# The task
The expected output is a copy of every line in the records with the string "inside".

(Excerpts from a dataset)
=== Begin Enclosure ===

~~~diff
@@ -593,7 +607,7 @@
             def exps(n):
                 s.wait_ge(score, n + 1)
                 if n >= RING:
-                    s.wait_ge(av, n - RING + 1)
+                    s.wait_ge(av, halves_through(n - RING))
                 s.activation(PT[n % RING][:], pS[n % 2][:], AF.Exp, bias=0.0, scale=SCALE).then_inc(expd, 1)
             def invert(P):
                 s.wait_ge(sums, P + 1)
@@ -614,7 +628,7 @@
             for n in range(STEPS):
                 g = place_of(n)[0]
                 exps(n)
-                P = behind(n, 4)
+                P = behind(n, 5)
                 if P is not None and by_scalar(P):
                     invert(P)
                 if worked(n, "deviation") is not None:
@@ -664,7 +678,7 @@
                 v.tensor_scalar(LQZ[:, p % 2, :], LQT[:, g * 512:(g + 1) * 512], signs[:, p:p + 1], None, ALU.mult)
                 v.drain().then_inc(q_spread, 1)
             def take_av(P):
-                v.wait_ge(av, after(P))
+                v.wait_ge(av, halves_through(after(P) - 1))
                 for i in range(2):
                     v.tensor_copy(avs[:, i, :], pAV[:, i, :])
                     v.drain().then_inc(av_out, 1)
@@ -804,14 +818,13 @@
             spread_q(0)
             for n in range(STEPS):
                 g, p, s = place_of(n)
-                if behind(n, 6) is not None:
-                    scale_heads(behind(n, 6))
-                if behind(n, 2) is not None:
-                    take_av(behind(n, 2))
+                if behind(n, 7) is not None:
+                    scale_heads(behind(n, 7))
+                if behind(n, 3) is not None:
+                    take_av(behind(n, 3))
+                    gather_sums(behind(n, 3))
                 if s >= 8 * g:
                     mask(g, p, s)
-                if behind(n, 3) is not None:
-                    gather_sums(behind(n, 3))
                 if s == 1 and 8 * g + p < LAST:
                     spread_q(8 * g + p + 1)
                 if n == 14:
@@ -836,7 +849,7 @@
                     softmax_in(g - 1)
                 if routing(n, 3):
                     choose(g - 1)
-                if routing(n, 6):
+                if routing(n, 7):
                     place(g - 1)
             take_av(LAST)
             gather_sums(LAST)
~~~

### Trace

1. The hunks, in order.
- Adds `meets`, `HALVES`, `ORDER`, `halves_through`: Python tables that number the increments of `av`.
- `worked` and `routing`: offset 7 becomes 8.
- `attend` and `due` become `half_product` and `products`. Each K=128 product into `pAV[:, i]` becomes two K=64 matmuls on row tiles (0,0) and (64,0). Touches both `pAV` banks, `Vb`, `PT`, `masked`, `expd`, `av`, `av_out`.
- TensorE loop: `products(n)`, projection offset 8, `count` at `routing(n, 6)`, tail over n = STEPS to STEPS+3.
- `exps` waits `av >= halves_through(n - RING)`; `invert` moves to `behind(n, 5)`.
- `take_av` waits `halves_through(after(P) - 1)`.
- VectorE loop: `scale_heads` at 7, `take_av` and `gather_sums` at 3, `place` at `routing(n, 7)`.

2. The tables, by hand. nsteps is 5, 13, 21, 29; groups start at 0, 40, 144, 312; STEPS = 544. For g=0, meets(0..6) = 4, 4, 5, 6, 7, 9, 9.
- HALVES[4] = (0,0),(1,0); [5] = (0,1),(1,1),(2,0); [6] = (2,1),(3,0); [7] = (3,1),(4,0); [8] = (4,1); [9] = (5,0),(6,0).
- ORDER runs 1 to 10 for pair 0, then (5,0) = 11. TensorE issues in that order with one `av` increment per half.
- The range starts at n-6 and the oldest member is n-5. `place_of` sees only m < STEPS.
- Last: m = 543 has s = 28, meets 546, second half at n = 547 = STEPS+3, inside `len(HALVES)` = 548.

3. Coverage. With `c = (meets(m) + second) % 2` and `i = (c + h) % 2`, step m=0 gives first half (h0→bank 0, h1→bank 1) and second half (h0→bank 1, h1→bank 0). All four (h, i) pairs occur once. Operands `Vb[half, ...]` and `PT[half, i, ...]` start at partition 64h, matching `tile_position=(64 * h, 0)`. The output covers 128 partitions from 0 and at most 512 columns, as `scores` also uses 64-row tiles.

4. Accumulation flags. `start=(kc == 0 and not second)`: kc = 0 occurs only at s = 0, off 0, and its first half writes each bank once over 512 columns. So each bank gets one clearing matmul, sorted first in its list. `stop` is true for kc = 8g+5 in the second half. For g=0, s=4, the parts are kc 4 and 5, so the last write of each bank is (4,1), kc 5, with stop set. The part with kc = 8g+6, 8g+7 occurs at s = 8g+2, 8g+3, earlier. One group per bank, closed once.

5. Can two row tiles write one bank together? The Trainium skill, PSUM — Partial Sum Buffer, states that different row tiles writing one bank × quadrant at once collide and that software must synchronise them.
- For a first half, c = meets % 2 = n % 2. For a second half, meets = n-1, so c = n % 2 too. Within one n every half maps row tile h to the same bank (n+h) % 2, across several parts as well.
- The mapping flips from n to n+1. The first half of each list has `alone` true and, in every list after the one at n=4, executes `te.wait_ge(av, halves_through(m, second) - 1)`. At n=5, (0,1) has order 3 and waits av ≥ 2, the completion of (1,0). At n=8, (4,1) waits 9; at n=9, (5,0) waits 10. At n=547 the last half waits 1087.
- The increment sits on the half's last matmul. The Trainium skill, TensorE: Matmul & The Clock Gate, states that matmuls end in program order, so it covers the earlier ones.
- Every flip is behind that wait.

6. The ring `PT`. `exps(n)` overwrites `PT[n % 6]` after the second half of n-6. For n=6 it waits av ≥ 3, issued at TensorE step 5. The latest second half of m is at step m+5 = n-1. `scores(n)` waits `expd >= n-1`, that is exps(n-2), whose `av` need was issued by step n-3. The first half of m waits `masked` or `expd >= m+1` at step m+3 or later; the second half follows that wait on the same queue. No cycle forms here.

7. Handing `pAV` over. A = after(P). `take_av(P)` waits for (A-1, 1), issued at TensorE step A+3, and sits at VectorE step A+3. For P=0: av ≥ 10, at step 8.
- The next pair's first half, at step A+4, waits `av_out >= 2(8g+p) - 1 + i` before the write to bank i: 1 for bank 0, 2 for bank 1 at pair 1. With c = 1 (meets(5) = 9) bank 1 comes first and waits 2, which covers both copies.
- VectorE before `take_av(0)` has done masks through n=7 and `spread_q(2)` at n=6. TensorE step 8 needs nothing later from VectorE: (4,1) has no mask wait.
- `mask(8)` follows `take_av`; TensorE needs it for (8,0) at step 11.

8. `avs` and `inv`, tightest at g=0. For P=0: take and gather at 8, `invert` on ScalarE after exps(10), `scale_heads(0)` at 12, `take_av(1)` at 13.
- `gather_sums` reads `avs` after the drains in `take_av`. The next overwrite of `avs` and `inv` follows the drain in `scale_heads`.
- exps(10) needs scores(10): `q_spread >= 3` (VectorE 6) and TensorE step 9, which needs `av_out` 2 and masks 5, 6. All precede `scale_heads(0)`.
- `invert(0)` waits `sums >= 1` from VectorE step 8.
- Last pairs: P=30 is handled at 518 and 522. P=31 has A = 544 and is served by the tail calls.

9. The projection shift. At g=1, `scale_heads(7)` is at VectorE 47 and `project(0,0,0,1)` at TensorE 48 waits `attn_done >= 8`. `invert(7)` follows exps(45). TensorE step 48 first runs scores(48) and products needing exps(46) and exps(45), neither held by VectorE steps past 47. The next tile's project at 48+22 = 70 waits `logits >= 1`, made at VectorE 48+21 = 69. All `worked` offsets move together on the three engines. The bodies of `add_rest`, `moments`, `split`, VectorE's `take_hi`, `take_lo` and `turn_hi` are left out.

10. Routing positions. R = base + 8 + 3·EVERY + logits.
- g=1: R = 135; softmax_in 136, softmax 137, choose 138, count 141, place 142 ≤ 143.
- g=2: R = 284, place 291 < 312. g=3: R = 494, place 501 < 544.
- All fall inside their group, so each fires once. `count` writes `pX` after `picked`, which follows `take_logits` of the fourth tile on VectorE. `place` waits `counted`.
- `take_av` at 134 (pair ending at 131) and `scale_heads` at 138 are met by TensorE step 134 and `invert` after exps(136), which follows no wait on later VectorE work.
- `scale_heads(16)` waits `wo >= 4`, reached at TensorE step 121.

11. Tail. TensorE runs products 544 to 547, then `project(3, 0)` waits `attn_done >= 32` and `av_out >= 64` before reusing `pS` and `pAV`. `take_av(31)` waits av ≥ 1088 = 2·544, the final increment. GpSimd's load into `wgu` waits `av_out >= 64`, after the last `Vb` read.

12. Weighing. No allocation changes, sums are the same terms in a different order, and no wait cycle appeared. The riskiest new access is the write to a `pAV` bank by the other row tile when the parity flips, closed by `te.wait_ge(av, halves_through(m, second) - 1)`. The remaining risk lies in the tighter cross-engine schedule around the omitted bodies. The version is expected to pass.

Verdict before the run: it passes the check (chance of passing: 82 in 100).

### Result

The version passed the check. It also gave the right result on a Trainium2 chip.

=== End Enclosure ===

# Solution below
- Last: m = 543 has s = 28, meets 546, second half at n = 547 = STEPS+3, inside `len(HALVES)` = 548.
- All fall inside their group, so each fires once. `count` writes `pX` after `picked`, which follows `take_logits` of the fourth tile on VectorE. `place` waits `counted`.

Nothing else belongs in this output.